Konseling dapat dikombinasikan dengan obat anti ansietas atau antidepresan. Konseling harus dicoba sebelum obat. Beberapa pasien tidak dibantu oleh konseling atau memiliki masalah kesehatan mental yang lebih berat, seperti kecemasan atau depresi berat. Pasien-pasien ini dapat dibantu oleh obat anti ansietas atau antidepresan bersamaan dengan konseling.

Mengobati Gangguan Psikologis dan Sosial di Antara Penderita Kanker

Perasaan gangguan emosional, sosial, atau spiritual dapat membuat sulit untuk mengatasi pengobatan kanker.

Hampir semua pasien yang hidup dengan kanker memiliki perasaan tertekan. Perasaan tertekan berkisar dari kesedihan dan ketakutan sampai masalah yang lebih serius seperti depresi, panik, merasa tidak pasti tentang keyakinan spiritual, atau merasa sendiri atau terpisah dari teman dan keluarga.

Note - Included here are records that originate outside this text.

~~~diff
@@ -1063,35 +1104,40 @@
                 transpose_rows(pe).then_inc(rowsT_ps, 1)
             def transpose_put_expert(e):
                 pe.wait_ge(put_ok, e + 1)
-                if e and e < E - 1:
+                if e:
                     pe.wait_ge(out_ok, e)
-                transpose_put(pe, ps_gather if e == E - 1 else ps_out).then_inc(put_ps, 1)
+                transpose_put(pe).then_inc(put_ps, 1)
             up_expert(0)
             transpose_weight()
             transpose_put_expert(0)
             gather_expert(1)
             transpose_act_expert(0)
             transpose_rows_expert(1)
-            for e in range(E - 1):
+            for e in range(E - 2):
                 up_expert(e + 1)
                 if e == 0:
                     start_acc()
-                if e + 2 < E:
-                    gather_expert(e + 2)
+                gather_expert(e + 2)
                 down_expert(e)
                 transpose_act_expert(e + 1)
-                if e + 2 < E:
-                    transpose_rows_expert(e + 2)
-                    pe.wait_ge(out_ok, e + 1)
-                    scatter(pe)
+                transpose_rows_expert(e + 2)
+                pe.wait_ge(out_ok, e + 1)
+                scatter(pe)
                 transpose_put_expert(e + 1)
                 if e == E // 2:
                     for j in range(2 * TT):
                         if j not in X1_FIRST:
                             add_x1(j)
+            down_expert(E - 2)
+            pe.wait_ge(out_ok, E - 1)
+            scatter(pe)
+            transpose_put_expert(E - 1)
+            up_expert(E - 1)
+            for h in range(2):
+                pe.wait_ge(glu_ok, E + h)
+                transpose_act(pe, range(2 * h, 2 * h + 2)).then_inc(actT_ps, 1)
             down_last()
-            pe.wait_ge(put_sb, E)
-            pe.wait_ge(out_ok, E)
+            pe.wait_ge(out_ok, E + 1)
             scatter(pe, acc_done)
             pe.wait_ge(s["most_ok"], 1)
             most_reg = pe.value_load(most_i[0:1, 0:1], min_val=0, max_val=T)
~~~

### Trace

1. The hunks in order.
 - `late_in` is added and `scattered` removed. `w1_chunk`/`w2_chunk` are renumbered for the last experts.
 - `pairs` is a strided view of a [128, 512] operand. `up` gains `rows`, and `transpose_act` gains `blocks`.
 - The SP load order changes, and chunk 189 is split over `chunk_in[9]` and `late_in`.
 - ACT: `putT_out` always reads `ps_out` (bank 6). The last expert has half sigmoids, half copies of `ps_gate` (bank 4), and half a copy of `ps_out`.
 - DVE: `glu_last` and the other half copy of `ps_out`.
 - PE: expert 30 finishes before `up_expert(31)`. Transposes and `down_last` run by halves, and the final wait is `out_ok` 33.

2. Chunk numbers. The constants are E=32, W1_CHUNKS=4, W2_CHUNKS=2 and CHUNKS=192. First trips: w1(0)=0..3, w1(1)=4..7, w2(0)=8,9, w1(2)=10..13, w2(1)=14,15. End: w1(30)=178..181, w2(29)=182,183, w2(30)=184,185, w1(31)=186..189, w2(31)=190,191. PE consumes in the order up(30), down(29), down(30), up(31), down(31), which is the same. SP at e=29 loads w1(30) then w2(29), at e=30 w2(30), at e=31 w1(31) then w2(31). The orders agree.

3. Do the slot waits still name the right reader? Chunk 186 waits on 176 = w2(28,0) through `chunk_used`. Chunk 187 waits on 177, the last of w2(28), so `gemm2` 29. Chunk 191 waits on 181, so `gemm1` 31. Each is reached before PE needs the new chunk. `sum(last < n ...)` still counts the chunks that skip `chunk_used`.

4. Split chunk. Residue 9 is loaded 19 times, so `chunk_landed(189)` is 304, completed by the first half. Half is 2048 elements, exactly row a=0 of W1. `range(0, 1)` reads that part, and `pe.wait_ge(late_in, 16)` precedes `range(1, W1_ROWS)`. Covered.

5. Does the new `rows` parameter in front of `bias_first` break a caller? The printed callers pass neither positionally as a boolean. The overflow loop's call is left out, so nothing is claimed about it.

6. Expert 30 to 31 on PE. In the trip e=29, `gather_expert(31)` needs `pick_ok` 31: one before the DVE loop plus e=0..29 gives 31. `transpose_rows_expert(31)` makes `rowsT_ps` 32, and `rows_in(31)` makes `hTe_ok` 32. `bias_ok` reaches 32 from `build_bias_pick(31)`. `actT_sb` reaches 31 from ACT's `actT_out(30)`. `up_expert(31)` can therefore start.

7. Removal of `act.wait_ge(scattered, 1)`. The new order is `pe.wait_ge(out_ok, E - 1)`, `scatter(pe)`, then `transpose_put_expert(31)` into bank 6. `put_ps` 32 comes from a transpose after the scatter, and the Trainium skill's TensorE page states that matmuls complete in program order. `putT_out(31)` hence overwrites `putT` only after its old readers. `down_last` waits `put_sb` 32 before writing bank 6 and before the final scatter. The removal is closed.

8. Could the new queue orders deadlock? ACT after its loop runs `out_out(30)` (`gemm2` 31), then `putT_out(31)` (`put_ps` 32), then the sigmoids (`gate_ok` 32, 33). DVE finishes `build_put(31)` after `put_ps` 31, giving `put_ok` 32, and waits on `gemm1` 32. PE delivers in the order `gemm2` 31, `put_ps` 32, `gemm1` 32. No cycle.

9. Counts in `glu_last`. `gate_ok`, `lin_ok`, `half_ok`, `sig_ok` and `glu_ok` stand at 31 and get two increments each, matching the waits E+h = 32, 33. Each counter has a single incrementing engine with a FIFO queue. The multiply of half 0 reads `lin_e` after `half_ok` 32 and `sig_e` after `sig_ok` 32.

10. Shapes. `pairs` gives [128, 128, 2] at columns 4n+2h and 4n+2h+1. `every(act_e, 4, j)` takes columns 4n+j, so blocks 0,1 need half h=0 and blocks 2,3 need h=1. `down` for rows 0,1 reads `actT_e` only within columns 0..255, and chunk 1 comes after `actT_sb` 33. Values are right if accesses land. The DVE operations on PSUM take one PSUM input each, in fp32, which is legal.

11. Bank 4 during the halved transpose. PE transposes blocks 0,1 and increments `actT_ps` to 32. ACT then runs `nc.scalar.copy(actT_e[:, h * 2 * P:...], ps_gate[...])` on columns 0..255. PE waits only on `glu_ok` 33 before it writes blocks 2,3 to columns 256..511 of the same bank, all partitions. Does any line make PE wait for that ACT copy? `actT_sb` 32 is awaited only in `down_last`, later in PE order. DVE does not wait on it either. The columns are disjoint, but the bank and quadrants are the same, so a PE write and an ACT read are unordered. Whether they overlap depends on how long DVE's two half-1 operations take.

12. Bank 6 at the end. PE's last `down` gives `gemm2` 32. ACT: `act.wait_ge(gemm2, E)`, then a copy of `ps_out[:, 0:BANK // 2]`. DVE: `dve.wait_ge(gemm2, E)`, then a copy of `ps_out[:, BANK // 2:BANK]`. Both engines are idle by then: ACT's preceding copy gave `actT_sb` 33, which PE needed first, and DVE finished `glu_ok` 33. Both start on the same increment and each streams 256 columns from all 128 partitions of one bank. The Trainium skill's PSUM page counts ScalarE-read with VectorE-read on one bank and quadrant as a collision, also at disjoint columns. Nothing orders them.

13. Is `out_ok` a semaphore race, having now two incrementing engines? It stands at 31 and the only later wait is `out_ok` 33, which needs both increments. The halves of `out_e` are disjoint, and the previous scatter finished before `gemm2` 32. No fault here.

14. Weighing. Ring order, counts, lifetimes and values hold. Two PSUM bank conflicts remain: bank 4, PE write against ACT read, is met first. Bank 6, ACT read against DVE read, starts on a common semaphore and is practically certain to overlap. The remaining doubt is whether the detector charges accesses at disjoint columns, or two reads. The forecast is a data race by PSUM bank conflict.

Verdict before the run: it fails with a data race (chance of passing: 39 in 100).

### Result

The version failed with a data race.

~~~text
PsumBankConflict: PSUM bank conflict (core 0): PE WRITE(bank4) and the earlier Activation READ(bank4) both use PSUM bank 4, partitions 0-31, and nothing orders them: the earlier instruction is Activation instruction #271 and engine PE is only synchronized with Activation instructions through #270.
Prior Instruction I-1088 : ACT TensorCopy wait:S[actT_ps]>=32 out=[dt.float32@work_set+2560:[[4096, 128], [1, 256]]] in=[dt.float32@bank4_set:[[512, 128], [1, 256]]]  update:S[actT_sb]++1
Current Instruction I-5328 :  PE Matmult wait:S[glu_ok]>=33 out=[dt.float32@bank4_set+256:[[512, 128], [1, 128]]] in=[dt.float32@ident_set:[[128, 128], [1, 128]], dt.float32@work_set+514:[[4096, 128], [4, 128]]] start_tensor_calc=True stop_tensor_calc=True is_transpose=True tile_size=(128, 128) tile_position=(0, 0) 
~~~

Pasien yang dalam kesulitan selama fase kanker membutuhkan perawatan dan dukungan untuk kesusahan mereka. Pasien lebih mungkin perlu diperiksa dan dirawat karena tertekan selama periode berikut:

    Segera setelah diagnosis.
    Di awal perawatan.
    Pada akhir perawatan.
    Dari waktu ke waktu setelah menyelesaikan perawatan dan selama remisi. Jika kankernya kembali.

Jika tujuan pengobatan berubah dari menyembuhkan atau mengendalikan kanker ke terapi paliatif untuk meredakan gejala dan meningkatkan kualitas hidup.

Pasien yang mengalami kesulitan mengatasi kanker mungkin merasa terbantu jika berbicara dengan seorang profesional tentang kekhawatiran dan kekhawatiran mereka. Spesialis ini termasuk:

    Para profesional kesehatan mental, termasuk psikolog dan psikiater.
    Pekerja sosial.
    Spesialis perawatan paliatif.
    Penasihat agama.

Pasien yang dalam kesulitan dapat dibantu oleh berbagai jenis dukungan emosional dan sosial.

Penelitian menunjukkan bahwa pasien yang kesulitan menyesuaikan diri dengan kanker dibantu oleh perawatan yang memberi mereka dukungan emosional dan sosial, termasuk:

    Pelatihan relaksasi.
    Konseling atau terapi bicara.
    Sesi pendidikan kanker.
    Dukungan sosial dalam pengaturan grup.

Jenis perawatan ini dapat dikombinasikan dengan cara yang berbeda untuk satu atau lebih sesi. Penelitian telah menunjukkan bahwa pasien dengan kanker yang menerima terapi seperti itu menerima manfaat dibandingkan dengan mereka yang tidak menerima terapi ini.

Manfaat termasuk memiliki tingkat depresi, kecemasan, dan gejala terkait penyakit dan pengobatan yang lebih rendah, serta merasa lebih optimis. Pasien yang paling menderita tampaknya mendapatkan bantuan terbanyak dari terapi ini. Namun, pasien yang menerima terapi ini tidak hidup lebih lama daripada mereka yang tidak menerimanya.